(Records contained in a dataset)
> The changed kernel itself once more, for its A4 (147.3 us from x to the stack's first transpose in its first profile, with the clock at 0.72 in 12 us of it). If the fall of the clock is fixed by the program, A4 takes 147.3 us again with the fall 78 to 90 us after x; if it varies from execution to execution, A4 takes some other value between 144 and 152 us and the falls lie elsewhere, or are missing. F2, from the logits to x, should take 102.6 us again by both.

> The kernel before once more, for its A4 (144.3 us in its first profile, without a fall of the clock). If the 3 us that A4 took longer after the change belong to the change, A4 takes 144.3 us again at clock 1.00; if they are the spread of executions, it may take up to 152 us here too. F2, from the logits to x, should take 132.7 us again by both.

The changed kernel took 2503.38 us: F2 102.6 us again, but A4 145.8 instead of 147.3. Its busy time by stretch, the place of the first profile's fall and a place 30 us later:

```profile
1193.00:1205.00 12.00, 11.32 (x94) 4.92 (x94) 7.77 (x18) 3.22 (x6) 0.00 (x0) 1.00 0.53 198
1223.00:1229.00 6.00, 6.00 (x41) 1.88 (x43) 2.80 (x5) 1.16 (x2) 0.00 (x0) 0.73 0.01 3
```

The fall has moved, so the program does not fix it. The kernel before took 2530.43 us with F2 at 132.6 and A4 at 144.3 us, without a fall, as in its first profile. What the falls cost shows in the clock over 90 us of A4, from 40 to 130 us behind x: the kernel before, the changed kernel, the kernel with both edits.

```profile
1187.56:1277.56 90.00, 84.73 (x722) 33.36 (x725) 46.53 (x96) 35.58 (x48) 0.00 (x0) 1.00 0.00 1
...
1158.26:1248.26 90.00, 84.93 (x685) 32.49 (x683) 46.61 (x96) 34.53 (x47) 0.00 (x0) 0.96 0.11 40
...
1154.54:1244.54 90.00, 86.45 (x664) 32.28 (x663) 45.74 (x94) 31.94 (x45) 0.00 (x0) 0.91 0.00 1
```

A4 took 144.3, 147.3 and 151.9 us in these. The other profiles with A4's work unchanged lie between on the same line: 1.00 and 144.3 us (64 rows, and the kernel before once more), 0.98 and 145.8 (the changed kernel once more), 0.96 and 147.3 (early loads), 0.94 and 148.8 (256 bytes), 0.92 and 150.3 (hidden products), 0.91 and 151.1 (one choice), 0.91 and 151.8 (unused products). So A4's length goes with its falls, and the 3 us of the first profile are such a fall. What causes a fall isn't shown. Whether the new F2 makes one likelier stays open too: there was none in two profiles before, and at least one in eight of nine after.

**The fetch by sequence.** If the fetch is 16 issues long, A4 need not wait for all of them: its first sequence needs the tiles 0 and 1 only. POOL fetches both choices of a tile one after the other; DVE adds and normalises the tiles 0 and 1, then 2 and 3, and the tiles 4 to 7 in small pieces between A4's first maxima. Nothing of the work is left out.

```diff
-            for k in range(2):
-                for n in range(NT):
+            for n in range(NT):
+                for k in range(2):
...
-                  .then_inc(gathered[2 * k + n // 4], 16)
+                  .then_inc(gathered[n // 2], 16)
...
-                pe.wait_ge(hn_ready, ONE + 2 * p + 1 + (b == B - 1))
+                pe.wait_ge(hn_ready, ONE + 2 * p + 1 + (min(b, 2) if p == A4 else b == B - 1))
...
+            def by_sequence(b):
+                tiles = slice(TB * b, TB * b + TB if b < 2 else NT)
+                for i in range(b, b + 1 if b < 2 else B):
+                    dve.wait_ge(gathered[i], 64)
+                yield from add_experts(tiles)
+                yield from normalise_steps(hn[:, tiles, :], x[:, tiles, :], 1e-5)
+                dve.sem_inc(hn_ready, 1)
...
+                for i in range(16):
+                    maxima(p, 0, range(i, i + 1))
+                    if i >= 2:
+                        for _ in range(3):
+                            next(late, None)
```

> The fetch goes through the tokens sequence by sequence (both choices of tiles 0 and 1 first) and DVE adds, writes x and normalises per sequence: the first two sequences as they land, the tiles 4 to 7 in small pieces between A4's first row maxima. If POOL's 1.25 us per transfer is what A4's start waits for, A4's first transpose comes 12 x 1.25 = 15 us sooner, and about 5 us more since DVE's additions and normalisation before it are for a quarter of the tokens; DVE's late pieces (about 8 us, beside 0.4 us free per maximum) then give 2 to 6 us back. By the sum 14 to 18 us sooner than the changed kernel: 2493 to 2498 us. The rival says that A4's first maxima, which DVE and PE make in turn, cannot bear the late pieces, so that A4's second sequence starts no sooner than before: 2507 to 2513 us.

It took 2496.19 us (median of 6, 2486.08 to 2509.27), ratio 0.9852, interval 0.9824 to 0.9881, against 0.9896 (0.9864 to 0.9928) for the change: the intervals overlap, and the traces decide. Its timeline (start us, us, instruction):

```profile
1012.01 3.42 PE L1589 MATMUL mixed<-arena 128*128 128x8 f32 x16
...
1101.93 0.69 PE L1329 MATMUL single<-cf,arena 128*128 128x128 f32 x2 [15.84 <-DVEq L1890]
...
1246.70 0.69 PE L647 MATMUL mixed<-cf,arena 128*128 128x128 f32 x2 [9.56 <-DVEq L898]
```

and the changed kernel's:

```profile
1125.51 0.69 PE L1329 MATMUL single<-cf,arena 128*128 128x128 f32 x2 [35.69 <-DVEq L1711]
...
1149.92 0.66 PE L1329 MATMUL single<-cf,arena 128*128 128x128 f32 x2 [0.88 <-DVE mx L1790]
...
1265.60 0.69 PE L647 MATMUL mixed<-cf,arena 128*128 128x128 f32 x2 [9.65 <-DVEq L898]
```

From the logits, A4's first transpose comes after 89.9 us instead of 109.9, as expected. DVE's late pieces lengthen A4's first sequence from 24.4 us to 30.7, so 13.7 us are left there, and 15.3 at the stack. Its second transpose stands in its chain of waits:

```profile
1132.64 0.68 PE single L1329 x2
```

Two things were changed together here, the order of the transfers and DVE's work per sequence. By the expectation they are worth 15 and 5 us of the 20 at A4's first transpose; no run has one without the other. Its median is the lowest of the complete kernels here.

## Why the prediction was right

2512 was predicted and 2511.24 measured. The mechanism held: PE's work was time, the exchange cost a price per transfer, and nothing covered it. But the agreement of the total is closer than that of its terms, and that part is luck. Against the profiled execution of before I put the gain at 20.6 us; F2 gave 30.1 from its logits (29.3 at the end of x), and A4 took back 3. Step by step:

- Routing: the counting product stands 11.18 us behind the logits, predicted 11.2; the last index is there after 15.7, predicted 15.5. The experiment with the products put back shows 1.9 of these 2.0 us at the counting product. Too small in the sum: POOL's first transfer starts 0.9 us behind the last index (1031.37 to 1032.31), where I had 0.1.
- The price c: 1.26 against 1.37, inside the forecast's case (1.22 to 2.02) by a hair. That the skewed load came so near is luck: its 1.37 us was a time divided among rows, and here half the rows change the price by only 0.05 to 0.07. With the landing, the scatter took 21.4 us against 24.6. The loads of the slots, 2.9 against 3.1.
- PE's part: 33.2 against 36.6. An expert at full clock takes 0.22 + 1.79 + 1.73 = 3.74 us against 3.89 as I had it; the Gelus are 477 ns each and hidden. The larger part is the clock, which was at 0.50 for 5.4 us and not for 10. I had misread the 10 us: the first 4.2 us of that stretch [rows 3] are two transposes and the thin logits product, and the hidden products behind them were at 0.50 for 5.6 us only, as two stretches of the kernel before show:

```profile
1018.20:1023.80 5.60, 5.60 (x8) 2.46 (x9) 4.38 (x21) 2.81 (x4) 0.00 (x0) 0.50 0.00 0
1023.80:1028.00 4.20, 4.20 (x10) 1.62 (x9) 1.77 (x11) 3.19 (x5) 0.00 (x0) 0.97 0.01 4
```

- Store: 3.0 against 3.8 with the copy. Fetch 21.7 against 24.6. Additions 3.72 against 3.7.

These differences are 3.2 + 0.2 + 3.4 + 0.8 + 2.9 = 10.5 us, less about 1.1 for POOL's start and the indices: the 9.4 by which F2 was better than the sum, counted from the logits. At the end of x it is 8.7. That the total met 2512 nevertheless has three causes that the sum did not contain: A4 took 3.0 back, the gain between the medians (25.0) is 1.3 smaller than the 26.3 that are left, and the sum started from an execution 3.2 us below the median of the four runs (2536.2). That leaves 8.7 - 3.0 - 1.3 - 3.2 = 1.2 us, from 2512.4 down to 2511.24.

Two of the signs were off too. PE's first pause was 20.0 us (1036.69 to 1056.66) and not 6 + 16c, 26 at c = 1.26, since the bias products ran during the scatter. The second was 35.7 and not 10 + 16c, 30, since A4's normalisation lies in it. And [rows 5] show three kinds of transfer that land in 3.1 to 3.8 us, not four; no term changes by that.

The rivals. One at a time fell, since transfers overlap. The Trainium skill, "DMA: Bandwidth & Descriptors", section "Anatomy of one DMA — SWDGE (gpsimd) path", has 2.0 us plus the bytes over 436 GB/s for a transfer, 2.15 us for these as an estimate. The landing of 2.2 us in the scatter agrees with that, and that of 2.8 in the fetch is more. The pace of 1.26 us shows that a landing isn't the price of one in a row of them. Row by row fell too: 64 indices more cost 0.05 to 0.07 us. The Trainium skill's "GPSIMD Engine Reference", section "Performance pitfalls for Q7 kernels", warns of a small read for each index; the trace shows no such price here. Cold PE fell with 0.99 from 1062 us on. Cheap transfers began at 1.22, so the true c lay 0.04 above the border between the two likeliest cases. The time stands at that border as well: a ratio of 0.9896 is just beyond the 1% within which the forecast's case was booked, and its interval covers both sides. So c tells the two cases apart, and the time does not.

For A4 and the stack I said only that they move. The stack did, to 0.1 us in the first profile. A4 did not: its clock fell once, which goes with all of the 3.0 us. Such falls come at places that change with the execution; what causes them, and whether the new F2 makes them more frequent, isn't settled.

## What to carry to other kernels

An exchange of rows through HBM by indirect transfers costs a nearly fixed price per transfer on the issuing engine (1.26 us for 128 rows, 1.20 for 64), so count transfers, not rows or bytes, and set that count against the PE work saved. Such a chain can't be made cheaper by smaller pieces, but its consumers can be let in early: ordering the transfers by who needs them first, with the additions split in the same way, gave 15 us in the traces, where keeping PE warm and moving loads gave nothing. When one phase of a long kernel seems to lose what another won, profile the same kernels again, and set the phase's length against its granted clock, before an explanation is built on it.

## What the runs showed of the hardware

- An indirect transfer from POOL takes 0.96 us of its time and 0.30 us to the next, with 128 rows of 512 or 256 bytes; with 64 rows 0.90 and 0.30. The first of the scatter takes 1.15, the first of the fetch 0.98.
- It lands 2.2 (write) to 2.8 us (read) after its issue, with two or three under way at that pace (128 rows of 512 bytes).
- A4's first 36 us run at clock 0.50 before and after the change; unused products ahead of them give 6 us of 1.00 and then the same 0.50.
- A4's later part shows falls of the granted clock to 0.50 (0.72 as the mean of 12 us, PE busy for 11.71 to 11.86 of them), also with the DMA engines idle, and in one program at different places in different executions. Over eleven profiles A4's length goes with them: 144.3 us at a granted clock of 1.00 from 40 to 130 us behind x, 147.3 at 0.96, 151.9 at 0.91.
==
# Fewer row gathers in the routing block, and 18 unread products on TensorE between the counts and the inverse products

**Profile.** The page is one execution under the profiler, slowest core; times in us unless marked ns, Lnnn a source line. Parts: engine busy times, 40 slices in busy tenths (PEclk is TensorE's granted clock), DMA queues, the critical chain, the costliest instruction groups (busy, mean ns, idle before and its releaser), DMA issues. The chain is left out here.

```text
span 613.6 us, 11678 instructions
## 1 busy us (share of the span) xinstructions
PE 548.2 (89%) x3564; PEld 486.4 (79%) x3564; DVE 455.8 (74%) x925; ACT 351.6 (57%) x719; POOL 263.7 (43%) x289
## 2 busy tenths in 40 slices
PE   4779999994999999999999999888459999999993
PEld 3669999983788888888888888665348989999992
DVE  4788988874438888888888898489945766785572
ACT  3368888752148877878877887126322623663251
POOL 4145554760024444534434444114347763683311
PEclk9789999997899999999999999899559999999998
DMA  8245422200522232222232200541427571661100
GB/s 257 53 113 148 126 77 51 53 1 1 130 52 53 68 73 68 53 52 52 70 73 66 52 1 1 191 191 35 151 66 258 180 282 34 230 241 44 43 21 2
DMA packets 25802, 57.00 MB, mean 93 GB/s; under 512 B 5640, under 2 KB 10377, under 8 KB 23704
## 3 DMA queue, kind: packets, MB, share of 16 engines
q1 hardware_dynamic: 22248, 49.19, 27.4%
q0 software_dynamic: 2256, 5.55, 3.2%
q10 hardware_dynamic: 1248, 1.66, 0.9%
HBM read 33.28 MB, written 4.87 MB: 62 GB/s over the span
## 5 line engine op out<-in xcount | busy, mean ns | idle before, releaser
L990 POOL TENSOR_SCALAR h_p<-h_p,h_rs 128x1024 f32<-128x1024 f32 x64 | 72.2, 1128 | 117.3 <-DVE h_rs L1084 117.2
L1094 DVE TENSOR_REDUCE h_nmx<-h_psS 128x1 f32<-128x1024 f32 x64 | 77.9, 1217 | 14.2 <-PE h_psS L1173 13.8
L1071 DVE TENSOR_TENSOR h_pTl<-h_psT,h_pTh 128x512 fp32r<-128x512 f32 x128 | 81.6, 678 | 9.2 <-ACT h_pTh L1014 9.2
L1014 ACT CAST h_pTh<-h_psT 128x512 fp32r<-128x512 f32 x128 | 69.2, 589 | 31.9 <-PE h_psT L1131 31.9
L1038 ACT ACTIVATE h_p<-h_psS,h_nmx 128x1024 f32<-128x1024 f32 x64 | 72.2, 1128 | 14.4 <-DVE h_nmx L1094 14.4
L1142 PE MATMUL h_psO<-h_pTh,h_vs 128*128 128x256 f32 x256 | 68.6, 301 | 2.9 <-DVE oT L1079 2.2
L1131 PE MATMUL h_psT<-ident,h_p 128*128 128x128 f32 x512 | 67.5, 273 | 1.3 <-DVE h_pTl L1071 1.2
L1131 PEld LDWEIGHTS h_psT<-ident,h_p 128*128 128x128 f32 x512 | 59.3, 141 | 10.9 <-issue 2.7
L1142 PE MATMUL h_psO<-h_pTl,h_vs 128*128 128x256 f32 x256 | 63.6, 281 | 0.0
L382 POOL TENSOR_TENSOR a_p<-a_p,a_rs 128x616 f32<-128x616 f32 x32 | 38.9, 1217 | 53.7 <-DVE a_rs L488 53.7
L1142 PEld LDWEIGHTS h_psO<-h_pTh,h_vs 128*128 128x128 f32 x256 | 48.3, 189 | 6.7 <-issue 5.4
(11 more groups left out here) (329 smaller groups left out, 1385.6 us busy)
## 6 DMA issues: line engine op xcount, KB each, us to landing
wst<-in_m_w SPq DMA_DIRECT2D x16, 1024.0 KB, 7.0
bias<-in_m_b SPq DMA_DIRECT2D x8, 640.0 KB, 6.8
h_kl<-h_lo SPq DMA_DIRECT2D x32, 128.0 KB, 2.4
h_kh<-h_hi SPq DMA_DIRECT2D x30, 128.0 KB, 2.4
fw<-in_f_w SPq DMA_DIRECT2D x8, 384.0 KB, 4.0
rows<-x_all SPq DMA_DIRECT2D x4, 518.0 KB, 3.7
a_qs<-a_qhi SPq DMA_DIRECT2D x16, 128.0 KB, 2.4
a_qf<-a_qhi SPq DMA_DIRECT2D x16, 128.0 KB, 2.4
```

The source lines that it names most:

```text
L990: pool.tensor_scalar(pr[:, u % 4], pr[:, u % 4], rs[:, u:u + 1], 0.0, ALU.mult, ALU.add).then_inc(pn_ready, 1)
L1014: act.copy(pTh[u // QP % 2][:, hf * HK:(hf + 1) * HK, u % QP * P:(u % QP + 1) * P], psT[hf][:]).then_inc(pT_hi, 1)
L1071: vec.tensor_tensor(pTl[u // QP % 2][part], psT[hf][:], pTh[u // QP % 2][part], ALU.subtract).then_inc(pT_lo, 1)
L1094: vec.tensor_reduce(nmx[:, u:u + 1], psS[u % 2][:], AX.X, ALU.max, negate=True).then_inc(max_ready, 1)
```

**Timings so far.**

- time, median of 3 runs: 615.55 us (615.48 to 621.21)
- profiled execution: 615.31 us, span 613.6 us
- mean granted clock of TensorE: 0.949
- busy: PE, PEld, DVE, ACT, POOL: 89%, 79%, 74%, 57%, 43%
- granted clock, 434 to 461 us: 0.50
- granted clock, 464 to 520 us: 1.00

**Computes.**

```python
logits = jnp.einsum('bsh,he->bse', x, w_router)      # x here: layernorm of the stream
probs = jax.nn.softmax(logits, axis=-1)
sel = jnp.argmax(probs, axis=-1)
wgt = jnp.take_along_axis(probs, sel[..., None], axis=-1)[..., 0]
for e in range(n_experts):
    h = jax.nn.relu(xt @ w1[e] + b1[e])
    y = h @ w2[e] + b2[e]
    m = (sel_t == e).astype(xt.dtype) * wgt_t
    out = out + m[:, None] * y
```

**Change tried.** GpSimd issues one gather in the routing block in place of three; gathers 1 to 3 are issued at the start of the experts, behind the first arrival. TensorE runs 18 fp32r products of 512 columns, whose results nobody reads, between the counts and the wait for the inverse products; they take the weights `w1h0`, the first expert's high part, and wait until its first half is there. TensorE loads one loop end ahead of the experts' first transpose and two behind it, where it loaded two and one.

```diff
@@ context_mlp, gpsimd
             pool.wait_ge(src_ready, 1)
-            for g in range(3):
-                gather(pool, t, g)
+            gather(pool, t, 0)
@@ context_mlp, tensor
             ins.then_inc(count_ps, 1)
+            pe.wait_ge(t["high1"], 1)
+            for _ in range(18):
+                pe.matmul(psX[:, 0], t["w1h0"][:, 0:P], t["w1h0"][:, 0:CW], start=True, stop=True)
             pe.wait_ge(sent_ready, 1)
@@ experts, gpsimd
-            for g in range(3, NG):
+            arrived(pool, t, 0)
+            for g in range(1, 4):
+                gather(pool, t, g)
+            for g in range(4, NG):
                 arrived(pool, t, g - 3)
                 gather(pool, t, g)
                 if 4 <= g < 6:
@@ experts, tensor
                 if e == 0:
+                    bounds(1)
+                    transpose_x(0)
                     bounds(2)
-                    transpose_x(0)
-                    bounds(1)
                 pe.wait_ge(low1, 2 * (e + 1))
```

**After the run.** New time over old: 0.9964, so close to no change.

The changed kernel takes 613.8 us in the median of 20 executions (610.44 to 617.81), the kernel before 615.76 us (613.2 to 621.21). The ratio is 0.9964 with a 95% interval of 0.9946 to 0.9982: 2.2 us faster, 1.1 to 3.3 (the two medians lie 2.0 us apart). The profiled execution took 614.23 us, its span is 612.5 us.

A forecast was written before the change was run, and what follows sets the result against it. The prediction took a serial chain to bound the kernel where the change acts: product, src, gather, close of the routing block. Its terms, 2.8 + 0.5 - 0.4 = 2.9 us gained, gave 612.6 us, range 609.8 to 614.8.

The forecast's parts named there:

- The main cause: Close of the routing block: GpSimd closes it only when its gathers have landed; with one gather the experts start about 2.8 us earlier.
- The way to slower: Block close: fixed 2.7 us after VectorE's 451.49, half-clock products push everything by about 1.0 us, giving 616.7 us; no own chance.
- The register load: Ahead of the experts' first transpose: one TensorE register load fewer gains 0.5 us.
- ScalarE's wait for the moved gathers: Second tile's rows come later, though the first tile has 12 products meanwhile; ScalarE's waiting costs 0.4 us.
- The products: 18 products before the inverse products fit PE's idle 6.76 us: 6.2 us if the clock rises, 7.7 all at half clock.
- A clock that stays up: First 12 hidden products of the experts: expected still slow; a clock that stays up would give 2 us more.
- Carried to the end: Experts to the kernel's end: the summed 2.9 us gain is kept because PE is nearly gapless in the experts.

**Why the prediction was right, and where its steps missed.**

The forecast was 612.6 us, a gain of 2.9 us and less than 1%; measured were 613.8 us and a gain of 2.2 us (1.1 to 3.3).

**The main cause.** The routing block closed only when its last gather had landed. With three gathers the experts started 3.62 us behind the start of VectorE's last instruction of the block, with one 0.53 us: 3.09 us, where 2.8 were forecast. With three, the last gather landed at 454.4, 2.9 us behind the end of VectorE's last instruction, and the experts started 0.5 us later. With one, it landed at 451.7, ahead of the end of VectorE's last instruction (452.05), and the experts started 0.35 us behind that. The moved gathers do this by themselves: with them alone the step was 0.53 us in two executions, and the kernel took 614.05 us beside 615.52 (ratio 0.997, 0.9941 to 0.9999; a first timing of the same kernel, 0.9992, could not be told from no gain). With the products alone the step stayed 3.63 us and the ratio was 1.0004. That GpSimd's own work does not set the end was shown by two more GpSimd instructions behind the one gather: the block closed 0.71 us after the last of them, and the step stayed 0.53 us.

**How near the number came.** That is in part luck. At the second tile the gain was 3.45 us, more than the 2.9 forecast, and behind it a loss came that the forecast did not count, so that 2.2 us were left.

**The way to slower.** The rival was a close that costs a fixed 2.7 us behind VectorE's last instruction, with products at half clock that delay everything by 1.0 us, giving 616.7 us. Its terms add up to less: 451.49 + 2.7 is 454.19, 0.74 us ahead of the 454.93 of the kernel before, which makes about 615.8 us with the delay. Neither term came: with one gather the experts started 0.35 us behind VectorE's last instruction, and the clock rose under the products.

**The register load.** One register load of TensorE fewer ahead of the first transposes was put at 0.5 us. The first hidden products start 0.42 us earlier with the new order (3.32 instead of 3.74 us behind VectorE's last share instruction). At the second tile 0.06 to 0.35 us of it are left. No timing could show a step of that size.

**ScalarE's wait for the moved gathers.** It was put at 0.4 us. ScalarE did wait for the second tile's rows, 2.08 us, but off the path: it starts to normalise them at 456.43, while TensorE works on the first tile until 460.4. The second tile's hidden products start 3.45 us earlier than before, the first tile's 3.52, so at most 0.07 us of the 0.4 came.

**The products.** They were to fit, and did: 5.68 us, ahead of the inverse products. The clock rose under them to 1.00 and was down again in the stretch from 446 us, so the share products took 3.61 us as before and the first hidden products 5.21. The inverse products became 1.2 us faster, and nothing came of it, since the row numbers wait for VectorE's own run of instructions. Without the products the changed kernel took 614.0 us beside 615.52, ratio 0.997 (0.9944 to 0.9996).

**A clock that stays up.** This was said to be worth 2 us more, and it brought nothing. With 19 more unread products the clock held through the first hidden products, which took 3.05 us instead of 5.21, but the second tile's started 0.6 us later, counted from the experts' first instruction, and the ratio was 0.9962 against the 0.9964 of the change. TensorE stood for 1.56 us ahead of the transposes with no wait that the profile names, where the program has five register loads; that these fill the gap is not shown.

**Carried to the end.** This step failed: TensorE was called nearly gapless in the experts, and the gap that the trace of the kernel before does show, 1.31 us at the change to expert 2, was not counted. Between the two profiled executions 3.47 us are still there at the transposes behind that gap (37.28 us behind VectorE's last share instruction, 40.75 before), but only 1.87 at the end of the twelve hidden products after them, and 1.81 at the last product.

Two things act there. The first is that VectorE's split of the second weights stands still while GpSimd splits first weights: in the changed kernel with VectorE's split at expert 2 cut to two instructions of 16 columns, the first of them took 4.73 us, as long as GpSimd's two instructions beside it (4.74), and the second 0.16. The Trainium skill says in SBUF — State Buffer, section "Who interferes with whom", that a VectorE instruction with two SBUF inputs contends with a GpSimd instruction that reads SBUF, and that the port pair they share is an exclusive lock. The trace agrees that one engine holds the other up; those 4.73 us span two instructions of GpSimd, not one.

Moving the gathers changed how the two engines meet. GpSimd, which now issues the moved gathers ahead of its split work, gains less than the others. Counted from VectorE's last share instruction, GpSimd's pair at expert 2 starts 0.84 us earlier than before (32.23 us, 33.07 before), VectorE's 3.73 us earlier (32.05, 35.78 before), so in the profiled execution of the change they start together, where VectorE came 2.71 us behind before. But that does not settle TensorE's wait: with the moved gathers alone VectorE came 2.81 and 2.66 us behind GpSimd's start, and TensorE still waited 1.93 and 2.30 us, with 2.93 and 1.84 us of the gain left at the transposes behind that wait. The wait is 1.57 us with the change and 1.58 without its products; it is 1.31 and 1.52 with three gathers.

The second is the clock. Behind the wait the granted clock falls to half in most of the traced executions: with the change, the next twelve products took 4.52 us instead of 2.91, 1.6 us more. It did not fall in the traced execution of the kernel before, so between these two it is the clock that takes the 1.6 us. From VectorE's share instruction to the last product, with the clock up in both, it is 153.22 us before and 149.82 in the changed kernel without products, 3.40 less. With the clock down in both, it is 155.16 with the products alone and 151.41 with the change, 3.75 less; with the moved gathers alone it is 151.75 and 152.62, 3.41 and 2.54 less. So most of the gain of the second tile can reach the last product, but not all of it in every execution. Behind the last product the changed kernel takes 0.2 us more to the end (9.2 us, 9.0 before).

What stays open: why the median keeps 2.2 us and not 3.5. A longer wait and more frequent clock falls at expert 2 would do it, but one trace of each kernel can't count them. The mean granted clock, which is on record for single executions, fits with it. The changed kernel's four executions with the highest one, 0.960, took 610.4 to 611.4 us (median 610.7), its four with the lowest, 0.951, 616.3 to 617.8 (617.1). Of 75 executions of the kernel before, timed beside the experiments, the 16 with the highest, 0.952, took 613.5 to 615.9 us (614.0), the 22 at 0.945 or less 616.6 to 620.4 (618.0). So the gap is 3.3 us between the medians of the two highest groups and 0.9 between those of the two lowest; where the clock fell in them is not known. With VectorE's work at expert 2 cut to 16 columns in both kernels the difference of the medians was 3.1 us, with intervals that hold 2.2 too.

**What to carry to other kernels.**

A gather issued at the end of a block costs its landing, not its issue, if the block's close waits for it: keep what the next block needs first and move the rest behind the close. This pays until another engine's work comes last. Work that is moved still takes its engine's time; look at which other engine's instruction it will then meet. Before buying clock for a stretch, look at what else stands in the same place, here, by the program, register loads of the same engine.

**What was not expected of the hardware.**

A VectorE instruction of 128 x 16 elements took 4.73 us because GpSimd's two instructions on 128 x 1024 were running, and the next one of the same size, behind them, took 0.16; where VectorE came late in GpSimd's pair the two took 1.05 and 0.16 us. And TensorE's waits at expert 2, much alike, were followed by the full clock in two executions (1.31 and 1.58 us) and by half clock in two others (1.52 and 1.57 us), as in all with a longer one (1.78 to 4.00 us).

:: Task statement ::
Write down only how many lines of the entries above include the word "probs".

:: Exercise answer ::
3